Leonty Filippovich Magnitsky (Леонтий Филиппович Магницкий), born Telyatin (Телятин; June 9, 1669, in Ostashkov – October 19, 1739, in Moscow) was a Russian mathematician and educator.

== Biography ==
Magnitsky was born into a peasant family. According to some accounts, he graduated from the Slavic Greek Latin Academy in Moscow. From 1701 and until his death, he taught arithmetic, geometry and trigonometry at the Moscow School of Mathematics and Navigation, becoming its director in 1716.

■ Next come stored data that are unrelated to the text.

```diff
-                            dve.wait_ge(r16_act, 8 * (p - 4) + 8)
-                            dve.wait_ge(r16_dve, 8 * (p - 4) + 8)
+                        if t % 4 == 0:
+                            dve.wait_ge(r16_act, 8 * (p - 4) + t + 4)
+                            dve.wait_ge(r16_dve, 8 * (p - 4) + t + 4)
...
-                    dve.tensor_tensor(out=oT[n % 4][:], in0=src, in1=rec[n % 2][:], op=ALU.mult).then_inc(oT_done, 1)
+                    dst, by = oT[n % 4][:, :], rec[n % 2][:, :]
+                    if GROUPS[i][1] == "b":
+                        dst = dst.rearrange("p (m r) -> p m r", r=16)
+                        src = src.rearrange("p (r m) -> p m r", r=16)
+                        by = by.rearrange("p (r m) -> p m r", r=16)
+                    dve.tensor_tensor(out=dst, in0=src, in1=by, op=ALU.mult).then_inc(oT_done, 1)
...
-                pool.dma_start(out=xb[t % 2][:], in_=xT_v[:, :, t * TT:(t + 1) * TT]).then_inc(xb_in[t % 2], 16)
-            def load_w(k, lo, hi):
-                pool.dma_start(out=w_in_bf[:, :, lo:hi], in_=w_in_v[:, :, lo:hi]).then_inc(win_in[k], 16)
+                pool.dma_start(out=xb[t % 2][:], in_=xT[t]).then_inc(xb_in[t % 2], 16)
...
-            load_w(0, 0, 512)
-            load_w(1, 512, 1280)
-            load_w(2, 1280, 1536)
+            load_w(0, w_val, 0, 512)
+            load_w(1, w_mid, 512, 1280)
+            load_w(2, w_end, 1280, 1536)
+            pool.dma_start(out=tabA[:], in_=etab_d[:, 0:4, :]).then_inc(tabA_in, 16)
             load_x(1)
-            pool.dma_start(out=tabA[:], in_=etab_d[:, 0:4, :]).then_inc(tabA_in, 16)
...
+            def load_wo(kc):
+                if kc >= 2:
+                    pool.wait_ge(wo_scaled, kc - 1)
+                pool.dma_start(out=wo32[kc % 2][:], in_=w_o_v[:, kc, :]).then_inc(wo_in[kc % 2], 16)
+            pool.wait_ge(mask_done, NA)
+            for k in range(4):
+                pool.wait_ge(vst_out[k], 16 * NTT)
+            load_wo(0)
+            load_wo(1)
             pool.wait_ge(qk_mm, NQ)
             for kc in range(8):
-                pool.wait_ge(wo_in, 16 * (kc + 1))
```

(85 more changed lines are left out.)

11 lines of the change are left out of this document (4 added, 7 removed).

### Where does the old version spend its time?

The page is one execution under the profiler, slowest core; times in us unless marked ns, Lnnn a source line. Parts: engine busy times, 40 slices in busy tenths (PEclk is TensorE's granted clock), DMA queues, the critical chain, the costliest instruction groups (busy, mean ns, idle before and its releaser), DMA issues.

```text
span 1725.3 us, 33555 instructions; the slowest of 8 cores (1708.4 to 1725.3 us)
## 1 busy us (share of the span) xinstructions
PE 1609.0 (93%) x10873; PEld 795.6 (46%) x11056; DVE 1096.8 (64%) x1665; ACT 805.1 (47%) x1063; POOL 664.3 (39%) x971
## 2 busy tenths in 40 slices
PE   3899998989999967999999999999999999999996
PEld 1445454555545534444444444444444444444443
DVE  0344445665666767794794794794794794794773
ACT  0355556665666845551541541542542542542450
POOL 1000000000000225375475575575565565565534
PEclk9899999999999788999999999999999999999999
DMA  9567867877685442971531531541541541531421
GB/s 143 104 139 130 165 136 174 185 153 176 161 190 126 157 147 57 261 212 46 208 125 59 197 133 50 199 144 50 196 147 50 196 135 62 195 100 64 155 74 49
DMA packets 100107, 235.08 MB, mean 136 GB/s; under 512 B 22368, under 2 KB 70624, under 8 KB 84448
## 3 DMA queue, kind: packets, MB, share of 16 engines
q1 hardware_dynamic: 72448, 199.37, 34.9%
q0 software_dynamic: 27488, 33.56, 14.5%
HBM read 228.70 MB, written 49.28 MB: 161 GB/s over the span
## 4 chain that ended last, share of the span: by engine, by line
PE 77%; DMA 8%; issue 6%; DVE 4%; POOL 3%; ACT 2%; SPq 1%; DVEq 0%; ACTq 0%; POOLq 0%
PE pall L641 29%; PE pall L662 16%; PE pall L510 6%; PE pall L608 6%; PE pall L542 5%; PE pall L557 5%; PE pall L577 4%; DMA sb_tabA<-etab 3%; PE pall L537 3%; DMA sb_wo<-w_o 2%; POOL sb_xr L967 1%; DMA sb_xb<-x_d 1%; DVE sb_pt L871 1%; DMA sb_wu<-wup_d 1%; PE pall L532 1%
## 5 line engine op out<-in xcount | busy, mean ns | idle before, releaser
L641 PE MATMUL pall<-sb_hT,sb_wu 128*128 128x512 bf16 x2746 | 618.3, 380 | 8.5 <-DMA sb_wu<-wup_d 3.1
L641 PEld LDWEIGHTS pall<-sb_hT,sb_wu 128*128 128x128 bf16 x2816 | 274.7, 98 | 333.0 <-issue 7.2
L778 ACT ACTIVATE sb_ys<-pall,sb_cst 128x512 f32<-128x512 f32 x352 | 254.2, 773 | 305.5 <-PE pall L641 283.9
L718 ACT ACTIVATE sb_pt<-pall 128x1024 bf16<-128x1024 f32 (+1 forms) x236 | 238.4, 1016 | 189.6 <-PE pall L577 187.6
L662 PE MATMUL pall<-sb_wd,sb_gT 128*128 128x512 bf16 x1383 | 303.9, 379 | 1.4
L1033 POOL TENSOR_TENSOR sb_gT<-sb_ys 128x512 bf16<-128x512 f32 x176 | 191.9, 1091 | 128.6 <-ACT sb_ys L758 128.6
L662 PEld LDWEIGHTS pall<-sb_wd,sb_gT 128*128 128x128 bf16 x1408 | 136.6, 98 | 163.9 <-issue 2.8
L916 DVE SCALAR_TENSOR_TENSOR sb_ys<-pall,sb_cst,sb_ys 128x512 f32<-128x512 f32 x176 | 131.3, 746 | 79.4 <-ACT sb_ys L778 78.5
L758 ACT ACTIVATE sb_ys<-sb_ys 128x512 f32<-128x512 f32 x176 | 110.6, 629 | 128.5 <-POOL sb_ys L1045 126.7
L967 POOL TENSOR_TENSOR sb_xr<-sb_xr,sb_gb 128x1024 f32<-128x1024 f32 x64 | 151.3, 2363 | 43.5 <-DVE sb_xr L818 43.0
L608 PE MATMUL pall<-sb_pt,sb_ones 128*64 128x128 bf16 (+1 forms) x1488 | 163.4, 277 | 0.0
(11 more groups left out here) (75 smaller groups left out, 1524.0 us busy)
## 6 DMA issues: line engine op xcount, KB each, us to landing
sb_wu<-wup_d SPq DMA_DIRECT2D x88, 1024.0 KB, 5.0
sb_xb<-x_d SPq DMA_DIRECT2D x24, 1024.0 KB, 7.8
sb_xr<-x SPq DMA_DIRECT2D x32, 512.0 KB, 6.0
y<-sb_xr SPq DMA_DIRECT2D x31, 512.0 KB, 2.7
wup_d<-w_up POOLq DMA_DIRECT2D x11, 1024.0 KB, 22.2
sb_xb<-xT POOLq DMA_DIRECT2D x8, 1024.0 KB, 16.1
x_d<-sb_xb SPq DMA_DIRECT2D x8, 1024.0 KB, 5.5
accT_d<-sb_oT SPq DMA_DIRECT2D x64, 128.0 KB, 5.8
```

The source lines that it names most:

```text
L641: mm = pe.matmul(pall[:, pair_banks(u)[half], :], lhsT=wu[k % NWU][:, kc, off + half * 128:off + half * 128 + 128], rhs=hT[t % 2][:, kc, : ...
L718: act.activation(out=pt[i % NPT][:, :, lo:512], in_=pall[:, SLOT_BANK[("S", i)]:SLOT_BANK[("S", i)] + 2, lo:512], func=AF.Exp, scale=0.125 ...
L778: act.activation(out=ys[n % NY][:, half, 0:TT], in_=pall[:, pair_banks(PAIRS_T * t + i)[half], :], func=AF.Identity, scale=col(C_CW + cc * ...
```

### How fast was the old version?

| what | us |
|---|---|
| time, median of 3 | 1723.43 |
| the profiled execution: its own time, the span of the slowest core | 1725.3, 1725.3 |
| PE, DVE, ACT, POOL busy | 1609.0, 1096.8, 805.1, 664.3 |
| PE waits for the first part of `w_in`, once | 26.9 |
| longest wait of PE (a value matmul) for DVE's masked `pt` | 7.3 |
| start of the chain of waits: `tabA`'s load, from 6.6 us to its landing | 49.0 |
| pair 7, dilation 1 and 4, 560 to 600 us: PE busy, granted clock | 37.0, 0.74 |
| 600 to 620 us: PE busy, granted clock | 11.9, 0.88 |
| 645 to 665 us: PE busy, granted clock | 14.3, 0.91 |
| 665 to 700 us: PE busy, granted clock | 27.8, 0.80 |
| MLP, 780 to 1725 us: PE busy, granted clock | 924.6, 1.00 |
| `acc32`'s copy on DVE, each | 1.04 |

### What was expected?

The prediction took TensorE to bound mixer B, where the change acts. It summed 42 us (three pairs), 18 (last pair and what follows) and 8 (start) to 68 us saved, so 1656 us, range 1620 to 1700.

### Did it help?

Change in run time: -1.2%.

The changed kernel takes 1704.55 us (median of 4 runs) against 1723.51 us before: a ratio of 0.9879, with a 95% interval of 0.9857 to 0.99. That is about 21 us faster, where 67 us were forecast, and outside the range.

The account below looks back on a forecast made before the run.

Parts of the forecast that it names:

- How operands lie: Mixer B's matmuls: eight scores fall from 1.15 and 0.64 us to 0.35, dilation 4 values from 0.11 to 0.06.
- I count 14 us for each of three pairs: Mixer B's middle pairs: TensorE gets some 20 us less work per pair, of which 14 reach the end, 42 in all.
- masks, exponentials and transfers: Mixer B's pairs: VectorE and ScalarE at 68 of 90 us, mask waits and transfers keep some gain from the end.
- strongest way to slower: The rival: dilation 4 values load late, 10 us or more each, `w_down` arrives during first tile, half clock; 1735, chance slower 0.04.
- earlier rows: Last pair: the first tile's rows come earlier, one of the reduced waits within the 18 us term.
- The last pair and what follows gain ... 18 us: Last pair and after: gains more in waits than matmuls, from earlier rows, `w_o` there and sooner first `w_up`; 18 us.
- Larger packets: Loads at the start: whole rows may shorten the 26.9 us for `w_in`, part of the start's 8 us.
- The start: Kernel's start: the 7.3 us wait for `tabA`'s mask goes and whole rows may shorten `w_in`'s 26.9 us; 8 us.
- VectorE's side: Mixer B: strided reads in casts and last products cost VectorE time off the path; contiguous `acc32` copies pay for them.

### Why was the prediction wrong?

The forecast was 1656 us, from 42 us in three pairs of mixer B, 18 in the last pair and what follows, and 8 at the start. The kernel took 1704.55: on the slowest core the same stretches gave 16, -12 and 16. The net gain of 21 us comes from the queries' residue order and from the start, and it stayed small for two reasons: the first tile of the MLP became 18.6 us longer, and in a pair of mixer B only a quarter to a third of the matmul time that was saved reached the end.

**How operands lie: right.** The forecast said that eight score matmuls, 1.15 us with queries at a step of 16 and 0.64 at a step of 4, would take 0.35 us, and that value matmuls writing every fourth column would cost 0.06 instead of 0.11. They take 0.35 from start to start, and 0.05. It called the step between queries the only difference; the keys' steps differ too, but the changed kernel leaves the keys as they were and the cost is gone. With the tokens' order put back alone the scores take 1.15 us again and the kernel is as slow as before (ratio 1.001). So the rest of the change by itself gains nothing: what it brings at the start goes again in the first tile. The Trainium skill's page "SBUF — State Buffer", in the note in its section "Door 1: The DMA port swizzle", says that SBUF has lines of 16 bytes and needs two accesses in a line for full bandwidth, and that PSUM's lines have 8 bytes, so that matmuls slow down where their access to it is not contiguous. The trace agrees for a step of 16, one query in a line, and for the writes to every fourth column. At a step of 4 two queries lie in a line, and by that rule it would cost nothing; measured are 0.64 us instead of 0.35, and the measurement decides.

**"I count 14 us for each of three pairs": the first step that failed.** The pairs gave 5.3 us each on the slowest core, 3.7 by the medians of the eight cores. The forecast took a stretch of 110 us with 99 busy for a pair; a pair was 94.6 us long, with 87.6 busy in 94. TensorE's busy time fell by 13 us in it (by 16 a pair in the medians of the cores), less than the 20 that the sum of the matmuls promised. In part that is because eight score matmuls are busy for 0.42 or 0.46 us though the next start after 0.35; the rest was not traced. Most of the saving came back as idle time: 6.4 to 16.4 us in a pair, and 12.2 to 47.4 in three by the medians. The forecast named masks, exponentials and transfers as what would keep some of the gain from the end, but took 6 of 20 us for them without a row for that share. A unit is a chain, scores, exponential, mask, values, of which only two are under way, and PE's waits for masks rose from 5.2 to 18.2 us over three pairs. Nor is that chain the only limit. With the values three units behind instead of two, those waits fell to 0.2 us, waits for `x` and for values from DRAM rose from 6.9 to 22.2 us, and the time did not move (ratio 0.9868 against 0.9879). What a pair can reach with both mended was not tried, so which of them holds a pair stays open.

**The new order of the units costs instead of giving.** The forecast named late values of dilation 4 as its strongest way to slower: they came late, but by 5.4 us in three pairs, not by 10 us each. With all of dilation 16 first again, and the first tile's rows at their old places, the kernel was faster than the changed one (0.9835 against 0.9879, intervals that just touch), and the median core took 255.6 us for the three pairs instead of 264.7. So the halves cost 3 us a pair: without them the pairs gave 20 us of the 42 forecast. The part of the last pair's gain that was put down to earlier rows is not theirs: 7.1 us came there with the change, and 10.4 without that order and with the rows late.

In 1703, Magnitsky wrote his famous Arithmetic (Арифметика; 2,400 copies), which was used as the principal textbook on mathematics in Russia until the middle of the 18th century. Mikhail Lomonosov was himself taught by this book, which he called the "gates to his own erudition". In 1703, Magnitsky also produced a Russian edition of Adriaan Vlacq's log tables called Таблицы логарифмов и синусов, тангенсов и секансов (Tables of logarithms, sines, tangents, and secants).

Legend has it that Leonty Magnitsky was nicknamed Magnitsky by Peter the Great, who considered him a "people's magnet" (магнит, or "magnit" in Russian). For his educatorial achievements he was ennobled in 1704, and was given numerous awards and gifts by the Tsar.